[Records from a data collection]
_____

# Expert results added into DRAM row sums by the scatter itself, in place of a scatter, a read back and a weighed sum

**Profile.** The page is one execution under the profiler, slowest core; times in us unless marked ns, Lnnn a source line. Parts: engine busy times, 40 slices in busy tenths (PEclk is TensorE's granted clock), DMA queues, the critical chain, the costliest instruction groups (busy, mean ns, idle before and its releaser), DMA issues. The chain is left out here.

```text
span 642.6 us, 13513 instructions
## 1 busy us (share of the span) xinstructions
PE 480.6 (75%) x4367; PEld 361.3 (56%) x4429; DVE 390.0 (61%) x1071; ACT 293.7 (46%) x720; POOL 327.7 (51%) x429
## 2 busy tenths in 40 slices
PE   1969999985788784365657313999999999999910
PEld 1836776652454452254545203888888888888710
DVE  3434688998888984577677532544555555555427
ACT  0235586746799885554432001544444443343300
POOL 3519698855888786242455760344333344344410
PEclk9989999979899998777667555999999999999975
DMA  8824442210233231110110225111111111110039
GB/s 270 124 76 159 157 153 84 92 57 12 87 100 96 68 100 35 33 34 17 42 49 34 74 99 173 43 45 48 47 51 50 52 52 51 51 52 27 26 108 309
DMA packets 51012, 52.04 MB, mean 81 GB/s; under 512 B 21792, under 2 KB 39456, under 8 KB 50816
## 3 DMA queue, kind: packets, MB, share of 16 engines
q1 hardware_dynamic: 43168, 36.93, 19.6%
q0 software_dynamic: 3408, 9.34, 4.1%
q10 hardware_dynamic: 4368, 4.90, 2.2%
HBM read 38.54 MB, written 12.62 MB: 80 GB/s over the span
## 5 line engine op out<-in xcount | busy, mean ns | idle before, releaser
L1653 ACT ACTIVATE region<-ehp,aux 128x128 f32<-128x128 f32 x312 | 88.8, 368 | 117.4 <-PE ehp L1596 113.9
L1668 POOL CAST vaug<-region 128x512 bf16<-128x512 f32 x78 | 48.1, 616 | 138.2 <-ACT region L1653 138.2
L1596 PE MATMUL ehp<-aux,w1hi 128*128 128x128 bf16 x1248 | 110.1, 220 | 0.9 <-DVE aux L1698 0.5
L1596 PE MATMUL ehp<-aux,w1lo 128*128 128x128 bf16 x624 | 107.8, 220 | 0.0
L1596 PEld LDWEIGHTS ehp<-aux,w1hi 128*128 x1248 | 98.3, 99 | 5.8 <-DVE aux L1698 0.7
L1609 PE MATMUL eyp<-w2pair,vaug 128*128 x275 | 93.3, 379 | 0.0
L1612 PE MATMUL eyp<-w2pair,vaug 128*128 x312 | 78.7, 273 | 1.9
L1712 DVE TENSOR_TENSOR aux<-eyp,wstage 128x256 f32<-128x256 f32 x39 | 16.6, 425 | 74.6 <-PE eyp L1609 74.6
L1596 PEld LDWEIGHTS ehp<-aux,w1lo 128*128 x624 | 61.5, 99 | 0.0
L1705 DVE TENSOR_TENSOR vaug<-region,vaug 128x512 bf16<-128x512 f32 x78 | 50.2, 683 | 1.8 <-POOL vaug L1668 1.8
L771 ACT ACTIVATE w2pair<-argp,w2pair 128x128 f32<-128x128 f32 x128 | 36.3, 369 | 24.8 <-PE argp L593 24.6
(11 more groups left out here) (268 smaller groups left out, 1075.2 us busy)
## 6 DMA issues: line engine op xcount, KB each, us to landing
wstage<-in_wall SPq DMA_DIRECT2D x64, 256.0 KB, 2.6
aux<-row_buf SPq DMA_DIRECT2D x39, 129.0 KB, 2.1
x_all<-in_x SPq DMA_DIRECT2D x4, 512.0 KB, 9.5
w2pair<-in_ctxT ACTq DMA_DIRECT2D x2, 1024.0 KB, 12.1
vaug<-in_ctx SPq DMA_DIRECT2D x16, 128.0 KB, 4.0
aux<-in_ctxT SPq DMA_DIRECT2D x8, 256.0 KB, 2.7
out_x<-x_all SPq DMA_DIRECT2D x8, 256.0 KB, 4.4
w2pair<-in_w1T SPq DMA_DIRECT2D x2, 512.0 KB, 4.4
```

_____

PROBLEM DESCRIPTION: Above are the records. Copy every line in them holding "LDWEIGHTS".

ANSWER:
L1596 PEld LDWEIGHTS ehp<-aux,w1hi 128*128 x1248 | 98.3, 99 | 5.8 <-DVE aux L1698 0.7
L1596 PEld LDWEIGHTS ehp<-aux,w1lo 128*128 x624 | 61.5, 99 | 0.0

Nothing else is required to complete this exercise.